In ultimately ruling in defendant’s favor, Judge Acker found that the fiduciary’s decision was de novo wrong (reversing the magistrate judge’s  finding), but he nevertheless conceded that he could not hold that the fiduciary’s determination was arbitrary and capricious without being reversed under controlling Eleventh Circuit authority.   He ruled with a sarcastic undertone that  “it was not ‘unreasonable’ for Sedgwick to prefer the opinion of its own hired physicians over the findings of Ms. May’s treating physicians, … [and] because Sedgwick’s obvious conflict-of-interest is a “mere” factor that can be discounted into virtual oblivion, this court defers to Sedgwick’s  discretion.”

In concluding, Judge Acker gave Plaintiff the “unsolicited advice” to forego an appeal, citing insurmountable odds.   Nevertheless, Judge Acker made it known that, in the event Plaintiff appealed, “his feelings would not be hurt” if he were reversed.

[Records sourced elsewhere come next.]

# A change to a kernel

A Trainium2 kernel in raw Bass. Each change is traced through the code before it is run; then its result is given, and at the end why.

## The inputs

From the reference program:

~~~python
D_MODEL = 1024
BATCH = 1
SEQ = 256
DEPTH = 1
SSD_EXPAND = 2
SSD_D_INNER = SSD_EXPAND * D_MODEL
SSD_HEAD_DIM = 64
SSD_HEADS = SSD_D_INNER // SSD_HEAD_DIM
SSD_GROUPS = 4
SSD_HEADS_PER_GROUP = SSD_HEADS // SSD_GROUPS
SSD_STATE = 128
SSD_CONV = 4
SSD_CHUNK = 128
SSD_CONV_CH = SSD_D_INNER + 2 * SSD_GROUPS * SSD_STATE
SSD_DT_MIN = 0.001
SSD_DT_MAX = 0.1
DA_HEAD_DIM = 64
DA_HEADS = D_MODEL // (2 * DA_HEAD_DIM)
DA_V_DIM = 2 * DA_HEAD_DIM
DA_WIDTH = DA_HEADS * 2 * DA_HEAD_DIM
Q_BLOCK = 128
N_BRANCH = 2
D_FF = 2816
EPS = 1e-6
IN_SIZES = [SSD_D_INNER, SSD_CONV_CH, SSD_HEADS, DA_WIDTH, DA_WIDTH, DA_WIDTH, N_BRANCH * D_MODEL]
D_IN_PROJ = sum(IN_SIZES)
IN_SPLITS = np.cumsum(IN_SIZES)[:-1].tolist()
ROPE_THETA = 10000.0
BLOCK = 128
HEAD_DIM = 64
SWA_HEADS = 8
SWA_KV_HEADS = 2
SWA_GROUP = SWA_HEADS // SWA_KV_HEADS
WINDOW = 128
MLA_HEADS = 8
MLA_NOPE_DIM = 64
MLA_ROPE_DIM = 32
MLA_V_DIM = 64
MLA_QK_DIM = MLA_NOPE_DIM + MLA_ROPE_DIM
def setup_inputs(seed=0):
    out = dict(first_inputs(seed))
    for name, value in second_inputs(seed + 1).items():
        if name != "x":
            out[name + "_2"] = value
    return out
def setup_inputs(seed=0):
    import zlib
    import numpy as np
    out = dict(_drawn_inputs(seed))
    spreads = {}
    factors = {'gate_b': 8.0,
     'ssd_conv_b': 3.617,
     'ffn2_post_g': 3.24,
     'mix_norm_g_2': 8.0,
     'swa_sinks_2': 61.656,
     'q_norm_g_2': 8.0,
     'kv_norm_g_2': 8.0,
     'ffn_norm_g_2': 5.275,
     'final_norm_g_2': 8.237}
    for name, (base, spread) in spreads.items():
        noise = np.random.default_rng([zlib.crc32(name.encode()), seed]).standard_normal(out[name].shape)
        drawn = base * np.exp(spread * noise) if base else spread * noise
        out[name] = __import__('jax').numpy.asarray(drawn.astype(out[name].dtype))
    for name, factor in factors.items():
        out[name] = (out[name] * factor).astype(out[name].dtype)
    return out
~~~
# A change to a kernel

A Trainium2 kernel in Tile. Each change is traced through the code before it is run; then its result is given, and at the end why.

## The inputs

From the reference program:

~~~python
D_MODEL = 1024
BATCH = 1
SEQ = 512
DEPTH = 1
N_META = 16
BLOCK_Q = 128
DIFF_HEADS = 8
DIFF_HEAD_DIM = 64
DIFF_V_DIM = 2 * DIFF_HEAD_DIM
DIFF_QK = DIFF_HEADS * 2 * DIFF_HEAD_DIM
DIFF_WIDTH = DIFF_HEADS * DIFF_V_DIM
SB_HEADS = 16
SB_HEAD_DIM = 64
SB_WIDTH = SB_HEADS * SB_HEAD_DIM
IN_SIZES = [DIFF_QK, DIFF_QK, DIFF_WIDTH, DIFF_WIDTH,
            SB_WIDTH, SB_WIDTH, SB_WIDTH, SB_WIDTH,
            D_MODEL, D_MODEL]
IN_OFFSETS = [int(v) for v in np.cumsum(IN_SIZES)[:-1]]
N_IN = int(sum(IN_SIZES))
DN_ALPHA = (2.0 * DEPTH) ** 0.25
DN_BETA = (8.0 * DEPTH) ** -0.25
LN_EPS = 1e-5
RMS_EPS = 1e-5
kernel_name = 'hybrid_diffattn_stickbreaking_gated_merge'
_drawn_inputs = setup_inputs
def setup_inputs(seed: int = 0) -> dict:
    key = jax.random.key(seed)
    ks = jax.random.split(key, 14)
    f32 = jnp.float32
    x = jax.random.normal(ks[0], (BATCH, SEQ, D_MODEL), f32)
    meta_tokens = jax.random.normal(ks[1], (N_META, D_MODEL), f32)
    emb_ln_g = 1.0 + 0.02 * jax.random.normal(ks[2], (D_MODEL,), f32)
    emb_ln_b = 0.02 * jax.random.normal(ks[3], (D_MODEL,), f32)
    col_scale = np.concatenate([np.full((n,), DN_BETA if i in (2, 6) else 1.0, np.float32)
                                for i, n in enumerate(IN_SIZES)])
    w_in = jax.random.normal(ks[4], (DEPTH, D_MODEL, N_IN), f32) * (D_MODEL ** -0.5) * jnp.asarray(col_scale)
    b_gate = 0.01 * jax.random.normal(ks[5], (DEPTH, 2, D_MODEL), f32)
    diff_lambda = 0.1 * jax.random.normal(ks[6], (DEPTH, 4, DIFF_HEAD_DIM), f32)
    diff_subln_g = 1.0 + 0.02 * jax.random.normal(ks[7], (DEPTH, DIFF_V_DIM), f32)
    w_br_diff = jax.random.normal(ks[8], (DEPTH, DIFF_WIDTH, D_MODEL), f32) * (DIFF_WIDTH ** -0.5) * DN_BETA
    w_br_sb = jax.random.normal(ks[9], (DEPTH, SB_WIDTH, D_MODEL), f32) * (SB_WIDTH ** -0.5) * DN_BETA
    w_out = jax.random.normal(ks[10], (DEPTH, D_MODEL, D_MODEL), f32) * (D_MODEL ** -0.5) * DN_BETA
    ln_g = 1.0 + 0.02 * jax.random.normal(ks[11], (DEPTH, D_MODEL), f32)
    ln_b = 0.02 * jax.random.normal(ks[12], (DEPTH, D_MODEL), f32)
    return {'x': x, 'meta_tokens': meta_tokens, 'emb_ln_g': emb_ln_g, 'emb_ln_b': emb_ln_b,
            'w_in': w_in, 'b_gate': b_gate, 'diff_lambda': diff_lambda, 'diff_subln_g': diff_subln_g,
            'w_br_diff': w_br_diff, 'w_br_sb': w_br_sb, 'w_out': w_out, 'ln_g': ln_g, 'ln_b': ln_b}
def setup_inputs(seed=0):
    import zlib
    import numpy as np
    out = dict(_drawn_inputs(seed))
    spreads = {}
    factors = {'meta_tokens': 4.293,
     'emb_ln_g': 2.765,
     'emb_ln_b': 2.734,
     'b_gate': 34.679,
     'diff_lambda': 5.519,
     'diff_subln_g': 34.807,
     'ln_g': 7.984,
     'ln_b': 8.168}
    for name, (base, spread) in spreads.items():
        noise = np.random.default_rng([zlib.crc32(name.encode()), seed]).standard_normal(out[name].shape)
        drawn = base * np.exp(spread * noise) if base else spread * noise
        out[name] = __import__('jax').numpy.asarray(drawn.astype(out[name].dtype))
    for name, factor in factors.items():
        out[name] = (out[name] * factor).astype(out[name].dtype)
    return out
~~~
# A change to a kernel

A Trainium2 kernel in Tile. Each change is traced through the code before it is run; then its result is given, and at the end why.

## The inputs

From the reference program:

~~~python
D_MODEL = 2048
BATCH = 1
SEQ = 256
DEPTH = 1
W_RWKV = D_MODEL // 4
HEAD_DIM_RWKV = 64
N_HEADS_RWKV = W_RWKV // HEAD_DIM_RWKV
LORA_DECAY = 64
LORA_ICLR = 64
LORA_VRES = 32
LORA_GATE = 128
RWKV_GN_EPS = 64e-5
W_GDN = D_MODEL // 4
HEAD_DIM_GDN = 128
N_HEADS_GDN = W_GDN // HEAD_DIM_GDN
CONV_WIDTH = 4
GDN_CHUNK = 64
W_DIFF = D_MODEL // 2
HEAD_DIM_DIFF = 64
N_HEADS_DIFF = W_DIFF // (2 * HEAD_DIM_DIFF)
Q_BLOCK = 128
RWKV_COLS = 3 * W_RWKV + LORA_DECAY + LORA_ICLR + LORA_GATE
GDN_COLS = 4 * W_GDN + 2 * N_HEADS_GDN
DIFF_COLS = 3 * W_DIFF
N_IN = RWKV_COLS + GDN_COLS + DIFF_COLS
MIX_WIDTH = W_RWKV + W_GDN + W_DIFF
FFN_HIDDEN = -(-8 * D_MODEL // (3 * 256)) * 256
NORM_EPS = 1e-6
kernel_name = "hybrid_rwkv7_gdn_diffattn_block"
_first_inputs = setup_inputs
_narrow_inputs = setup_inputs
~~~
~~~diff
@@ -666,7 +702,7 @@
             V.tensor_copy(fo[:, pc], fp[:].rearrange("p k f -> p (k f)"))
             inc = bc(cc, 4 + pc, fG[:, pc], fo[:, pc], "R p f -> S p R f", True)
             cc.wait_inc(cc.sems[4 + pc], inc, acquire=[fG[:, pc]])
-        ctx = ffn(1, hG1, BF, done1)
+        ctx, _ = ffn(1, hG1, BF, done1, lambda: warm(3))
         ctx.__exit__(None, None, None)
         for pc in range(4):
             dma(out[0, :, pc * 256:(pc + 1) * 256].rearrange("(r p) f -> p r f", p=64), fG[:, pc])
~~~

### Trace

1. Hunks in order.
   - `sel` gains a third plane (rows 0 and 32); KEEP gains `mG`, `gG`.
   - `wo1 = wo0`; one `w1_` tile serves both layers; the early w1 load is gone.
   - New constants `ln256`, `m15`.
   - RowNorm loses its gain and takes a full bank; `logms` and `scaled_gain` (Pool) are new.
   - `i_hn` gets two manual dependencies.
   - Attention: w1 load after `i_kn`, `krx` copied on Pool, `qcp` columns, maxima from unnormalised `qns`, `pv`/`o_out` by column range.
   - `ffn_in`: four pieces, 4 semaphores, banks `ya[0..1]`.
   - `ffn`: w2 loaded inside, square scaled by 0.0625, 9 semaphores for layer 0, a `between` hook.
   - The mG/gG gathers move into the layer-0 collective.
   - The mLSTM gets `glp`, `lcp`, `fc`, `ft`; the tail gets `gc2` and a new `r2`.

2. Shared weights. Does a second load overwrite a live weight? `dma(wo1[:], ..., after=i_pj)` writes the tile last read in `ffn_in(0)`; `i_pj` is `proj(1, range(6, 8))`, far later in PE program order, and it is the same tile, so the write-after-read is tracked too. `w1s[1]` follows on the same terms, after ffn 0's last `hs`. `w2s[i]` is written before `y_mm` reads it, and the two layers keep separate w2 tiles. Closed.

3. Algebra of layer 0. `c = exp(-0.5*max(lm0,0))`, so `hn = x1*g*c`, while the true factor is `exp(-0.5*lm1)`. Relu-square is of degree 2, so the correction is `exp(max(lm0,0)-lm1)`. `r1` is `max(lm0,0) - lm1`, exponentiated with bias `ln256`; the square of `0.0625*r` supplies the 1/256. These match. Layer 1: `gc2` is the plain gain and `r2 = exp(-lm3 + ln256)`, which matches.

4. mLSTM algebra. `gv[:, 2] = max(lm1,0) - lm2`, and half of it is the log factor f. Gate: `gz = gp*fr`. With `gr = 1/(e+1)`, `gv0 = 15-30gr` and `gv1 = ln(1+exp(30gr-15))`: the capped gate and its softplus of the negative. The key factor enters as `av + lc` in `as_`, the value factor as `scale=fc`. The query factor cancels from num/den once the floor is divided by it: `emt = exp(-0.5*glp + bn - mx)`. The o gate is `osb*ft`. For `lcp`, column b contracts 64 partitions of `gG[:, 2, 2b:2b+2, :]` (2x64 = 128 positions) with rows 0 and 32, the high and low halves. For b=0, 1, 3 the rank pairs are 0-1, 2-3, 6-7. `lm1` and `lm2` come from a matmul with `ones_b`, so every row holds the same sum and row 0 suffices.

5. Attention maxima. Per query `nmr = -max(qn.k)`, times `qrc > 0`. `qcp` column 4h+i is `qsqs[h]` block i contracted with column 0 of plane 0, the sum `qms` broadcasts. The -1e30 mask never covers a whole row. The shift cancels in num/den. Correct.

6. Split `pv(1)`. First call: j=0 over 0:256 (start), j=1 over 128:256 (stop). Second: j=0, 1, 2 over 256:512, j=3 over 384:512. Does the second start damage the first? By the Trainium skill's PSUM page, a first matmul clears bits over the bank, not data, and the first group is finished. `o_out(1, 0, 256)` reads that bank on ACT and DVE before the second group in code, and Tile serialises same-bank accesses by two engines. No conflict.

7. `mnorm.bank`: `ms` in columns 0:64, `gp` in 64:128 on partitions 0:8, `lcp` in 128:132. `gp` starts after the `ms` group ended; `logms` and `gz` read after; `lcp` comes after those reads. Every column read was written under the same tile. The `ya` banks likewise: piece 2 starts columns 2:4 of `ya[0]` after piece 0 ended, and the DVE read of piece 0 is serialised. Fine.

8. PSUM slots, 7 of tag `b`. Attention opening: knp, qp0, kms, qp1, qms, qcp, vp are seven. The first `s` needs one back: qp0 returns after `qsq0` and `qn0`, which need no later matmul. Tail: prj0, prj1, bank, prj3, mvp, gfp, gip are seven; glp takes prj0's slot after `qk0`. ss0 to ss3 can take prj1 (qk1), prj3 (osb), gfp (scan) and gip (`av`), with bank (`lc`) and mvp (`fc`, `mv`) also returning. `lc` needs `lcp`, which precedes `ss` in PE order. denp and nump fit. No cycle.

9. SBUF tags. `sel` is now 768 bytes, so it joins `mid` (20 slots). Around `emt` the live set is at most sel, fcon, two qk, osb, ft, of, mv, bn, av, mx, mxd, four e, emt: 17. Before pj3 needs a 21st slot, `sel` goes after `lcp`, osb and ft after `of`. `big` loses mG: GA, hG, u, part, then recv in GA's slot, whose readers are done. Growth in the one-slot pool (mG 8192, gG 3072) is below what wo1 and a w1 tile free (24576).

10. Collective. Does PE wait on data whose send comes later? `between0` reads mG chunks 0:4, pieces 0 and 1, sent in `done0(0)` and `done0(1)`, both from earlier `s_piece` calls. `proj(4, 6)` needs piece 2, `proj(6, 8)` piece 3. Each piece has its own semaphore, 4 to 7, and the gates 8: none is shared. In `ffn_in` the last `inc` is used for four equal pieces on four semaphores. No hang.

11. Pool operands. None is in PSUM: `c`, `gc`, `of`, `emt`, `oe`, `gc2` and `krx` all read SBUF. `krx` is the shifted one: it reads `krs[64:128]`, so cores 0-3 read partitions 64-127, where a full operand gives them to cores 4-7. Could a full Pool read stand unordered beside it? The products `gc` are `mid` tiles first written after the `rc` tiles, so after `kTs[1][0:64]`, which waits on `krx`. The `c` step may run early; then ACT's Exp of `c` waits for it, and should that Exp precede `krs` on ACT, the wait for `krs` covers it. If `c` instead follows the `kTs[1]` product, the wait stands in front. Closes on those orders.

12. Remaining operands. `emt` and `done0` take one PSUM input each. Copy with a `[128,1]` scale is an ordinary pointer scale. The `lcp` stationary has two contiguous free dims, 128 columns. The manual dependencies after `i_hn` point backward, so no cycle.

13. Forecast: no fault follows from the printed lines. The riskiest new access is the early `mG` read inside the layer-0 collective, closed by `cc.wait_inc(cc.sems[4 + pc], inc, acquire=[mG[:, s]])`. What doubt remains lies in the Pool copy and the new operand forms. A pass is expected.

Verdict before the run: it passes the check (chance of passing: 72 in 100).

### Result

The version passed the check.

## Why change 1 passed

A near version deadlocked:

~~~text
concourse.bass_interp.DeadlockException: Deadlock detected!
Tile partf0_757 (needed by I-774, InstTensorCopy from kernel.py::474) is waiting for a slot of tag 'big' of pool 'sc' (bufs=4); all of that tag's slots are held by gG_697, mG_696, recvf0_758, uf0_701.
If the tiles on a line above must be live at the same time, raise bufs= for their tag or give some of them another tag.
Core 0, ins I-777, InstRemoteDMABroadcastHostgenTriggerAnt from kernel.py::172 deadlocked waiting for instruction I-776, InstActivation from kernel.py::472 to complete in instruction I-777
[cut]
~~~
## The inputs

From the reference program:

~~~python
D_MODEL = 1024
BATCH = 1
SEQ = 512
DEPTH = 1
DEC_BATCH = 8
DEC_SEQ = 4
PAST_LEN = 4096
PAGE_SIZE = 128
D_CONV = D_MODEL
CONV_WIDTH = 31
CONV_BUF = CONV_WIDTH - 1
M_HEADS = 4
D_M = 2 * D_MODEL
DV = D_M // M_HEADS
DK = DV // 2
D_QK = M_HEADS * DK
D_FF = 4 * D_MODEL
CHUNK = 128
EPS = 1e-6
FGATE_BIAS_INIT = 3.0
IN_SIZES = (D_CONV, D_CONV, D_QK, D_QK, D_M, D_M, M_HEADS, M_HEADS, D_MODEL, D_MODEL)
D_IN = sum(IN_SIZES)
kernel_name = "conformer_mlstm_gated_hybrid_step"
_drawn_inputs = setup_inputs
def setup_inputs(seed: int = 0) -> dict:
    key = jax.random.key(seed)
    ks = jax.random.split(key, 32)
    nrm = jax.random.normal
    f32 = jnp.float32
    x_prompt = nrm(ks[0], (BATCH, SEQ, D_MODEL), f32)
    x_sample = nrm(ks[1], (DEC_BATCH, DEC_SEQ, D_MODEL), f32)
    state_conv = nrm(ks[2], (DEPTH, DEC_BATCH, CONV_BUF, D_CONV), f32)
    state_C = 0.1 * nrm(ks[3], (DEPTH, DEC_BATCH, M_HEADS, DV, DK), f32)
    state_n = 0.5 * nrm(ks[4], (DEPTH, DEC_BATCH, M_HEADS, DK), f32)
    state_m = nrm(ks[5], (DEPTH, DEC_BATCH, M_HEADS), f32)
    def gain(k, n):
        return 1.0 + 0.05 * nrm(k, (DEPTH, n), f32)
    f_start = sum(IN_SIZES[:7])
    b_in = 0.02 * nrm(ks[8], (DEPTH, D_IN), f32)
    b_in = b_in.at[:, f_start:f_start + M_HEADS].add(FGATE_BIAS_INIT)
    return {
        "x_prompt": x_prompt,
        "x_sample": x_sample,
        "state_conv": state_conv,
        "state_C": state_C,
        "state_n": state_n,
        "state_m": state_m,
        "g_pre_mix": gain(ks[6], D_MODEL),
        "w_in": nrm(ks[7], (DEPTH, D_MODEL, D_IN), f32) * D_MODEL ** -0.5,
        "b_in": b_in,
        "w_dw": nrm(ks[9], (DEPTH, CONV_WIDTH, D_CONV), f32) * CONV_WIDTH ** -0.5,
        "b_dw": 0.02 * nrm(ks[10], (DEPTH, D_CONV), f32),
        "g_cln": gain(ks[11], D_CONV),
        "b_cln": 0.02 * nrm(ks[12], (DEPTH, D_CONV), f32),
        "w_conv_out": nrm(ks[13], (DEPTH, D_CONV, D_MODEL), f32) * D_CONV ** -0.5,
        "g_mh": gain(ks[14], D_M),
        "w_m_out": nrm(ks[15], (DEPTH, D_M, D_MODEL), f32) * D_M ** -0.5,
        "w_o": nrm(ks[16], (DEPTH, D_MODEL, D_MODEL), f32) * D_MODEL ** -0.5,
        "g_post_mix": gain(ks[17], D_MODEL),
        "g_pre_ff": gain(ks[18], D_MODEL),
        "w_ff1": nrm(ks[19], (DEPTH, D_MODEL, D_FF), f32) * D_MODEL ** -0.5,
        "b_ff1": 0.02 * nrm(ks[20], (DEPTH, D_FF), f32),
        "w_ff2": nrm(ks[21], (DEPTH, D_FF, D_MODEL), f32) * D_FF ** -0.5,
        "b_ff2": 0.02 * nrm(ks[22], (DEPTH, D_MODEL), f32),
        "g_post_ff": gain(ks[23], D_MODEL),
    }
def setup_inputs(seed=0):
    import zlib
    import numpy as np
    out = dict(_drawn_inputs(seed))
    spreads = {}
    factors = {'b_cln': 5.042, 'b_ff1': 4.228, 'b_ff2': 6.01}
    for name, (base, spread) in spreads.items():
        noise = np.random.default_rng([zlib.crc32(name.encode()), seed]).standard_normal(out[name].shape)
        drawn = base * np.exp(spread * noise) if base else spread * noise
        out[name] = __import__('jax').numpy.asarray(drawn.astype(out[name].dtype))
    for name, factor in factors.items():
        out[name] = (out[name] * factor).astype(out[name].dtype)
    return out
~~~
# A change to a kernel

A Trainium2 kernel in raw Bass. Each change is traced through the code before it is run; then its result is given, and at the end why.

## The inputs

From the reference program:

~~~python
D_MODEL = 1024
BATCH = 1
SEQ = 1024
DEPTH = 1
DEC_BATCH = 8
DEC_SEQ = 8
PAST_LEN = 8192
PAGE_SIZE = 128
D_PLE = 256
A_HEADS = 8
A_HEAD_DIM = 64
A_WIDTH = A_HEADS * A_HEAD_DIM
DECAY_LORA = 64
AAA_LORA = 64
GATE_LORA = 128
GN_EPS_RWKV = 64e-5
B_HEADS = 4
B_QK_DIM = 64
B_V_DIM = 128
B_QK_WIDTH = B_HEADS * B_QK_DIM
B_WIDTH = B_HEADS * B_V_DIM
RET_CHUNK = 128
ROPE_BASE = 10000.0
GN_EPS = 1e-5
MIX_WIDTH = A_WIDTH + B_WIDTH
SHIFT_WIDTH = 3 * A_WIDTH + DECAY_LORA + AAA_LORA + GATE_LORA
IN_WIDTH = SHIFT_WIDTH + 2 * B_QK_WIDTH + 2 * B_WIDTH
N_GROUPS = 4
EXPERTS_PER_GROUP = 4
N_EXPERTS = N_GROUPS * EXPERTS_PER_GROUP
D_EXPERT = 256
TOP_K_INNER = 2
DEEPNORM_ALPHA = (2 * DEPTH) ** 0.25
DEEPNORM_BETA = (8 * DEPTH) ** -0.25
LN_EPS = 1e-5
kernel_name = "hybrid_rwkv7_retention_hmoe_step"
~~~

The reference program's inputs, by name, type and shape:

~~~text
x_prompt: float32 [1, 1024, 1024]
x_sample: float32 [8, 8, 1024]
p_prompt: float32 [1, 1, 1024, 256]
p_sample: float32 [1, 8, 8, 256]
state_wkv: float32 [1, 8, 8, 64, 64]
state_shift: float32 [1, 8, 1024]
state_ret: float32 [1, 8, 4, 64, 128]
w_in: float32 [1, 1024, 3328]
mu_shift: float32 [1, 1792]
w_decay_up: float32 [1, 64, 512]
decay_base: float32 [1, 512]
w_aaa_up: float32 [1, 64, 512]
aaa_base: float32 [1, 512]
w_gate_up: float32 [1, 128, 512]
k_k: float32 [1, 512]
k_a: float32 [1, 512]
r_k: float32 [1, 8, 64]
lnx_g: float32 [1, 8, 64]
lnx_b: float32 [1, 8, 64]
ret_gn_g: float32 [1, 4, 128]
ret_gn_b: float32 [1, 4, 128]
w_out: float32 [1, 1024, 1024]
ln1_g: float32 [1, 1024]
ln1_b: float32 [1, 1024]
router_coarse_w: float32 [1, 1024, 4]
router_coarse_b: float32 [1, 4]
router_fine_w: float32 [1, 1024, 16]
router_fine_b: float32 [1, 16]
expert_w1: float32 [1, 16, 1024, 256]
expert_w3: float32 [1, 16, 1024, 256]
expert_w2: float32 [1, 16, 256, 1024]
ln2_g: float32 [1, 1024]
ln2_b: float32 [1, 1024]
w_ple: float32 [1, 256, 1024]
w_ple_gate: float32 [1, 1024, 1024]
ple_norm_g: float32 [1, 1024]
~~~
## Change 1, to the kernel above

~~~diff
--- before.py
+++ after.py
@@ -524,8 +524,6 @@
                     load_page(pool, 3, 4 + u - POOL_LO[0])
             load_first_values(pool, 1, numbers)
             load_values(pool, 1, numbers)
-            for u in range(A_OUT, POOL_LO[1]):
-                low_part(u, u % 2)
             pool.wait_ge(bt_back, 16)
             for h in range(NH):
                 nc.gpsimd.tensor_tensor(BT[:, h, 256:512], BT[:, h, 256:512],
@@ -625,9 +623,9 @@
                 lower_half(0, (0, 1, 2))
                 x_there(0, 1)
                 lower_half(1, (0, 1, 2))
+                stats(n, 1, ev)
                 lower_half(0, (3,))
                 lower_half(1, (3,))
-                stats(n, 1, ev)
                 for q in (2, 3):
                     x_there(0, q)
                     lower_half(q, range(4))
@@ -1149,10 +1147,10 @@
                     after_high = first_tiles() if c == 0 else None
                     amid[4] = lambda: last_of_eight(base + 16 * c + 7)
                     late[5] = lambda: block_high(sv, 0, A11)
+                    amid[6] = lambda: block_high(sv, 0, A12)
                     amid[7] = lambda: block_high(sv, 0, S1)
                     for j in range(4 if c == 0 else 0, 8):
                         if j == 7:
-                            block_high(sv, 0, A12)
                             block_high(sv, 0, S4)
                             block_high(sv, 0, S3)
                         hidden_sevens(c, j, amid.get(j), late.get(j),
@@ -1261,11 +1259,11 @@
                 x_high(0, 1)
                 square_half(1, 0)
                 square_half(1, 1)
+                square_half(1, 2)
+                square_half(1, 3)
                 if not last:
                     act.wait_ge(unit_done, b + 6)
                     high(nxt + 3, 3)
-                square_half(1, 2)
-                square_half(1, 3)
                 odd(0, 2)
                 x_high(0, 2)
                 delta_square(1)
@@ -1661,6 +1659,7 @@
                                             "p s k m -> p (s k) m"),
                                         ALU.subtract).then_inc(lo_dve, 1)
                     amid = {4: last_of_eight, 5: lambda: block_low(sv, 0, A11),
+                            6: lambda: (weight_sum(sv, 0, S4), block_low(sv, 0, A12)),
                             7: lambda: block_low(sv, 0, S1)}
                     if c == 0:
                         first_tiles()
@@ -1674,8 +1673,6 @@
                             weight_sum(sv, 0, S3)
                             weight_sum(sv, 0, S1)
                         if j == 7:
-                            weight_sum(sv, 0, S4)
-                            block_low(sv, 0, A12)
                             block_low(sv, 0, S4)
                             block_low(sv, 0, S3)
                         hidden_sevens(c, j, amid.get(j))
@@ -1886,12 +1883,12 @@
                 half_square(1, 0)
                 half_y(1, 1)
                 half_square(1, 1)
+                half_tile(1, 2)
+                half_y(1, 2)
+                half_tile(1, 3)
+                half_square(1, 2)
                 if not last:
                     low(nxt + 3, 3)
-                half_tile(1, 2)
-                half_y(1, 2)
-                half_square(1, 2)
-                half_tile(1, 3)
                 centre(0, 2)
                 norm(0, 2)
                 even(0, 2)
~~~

Blogger Katherine Lange said...

The Honorable William Acker again provides a commentary on ERISA jurisprudence in Criss v. Union Security Ins. Co., 2014 U.S Dist. Lexis 79300, 2014 WL 2707774 (June 11, 2014). In a case he ultimately remands, Judge Acker laments that the "fundamental jurisprudential principle" coined by Chief Justice Coke in 1610 - "No man should be a judge in his own case" - is institutionally violated by the plan administrators and insurers who are given the authority (via Firestone v. Bruch) to rule on whether they have to pay benefits.